Dari 1 liter sampel yang didestilasi didapatkan rendemen sebanyak 132
ml atau sekitar 13,2%. Jika dibandingkan dengan bioetanol yang dihasilkan
dari substrat lain, rendemen yang dihasilkan dari sampah organik ini lebih
kecil. Faktor yang mempengaruhi rendahnya kadar etanol dari sampah
organik ini adalah kadar gula perduksi pada sampah organik lebih kecil
dibanding substrat yang berpati atau bergula seperti ubi dan tetes tebu.
2. Uji GC-MS
Sampel hasil destilasi skala pilot diuji komposisinya di Laboratorium
Kimia Instrumen FPMIPA UPI dengan menggunakan Gas Chromatrograph
Mass Spectrometry (GC-MS). Analisi GC-MS bertujuan untuk mengetahui
ada tidaknya etanol yang dihasilkan dari proses fermentasi. Prinsip
kromatografi adalah memisahkan komponen-komponen dari suatu campuran
atau sampel.
56
Hasil uji GC-MS menunjukan bahwa dalam sampel terdapat etanol
dengan kadar sebesar 85,80%. Hasil konversi dari 1 liter sari sampah didapat
11,32% etanol. Hal ini menunjukan bahwa sampah organik berpotensi untuk
dijadikan pembuatan bioetanol meskipun rendemen yang didapat tidak terlalu
tinggi. Bioetanol dapat dimanfaatkan sebagai bahan bakar apabila kadar
minimalnya adalah 40% (Wibowo, 2008)
Selain etanol, dalam sampel juga terdapat 4 senyawa lain yaitu etil
asetat 2,94%; asam asetat 4,89%; asetaldehid 2,03%; dan disianometilen
4,35%. Senyawa etil asetat disintesis melalui reaksi esterifikasi Fischer dari
asam asetat dan etanol.

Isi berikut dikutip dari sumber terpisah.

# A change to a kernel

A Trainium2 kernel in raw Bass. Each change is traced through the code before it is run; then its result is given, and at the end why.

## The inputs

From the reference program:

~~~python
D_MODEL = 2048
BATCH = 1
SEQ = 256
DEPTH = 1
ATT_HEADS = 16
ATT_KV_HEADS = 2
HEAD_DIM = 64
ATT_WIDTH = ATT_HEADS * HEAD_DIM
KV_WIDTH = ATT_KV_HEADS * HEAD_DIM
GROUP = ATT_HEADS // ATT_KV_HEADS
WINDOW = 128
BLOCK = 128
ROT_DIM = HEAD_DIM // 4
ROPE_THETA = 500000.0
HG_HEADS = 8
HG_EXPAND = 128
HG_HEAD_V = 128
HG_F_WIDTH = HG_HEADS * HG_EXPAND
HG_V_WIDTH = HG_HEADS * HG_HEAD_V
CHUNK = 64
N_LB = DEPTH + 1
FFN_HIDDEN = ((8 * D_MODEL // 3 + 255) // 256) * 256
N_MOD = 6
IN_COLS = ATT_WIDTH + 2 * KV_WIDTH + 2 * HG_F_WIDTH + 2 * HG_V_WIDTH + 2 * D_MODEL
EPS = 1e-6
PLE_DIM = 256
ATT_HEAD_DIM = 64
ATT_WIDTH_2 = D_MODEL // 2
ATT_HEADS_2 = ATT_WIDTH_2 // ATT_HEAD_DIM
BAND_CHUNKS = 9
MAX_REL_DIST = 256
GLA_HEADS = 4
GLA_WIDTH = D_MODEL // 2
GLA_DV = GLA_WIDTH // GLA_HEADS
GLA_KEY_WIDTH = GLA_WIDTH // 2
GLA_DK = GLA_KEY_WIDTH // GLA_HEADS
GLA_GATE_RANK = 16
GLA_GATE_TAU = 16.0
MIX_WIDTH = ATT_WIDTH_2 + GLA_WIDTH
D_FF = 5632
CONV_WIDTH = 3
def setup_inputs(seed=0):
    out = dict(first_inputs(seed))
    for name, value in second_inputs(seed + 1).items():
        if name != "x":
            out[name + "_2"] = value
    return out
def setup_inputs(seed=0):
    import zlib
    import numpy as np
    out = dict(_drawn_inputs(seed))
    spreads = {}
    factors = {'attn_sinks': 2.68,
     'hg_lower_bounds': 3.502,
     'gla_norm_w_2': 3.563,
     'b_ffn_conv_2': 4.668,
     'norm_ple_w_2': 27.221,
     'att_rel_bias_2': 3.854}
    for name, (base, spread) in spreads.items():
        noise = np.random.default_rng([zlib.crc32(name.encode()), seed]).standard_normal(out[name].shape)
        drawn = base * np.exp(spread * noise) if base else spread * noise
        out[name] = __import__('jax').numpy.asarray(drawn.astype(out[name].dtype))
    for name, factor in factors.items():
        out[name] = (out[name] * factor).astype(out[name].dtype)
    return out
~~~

Asam asetat dan etanol terdapat dalam substrat
sehingga memungkinkan terjadinya reaksi Fischer yang menghasilkan etil
asetat. Asam asetat yang terdapat dalam substrat dihasilkan melalui proses
oksidasi alkohol oleh mikroorganisme penghasil asam asetat seperti
Acetobacter (Battcock & Ali, 1998). Sedangkan asetaldehid yang terukur
dalam GC-MS membuktikan adanya proses fermentasi yang dilakukan oleh
S. cerevisiae. Khamir tersebut memetabolisme glukosa dan fruktosa
membentuk asam piruvat. Asam piruvat, selanjutnya mengalami reaksi
dekarboksilasi menjadi asetaldehid dan mengalami reaksi dehidrogenasi
menjadi bioetanol (Musanif, 2008). Akan tetapi sejumlah asetaldehid yang
terukur dapat dikarenakan lisisnya sel-sel S. cerevisiae pada proses destilasi
sehingga hasil metabolisme tersebut bercampur dengan senyawa lain.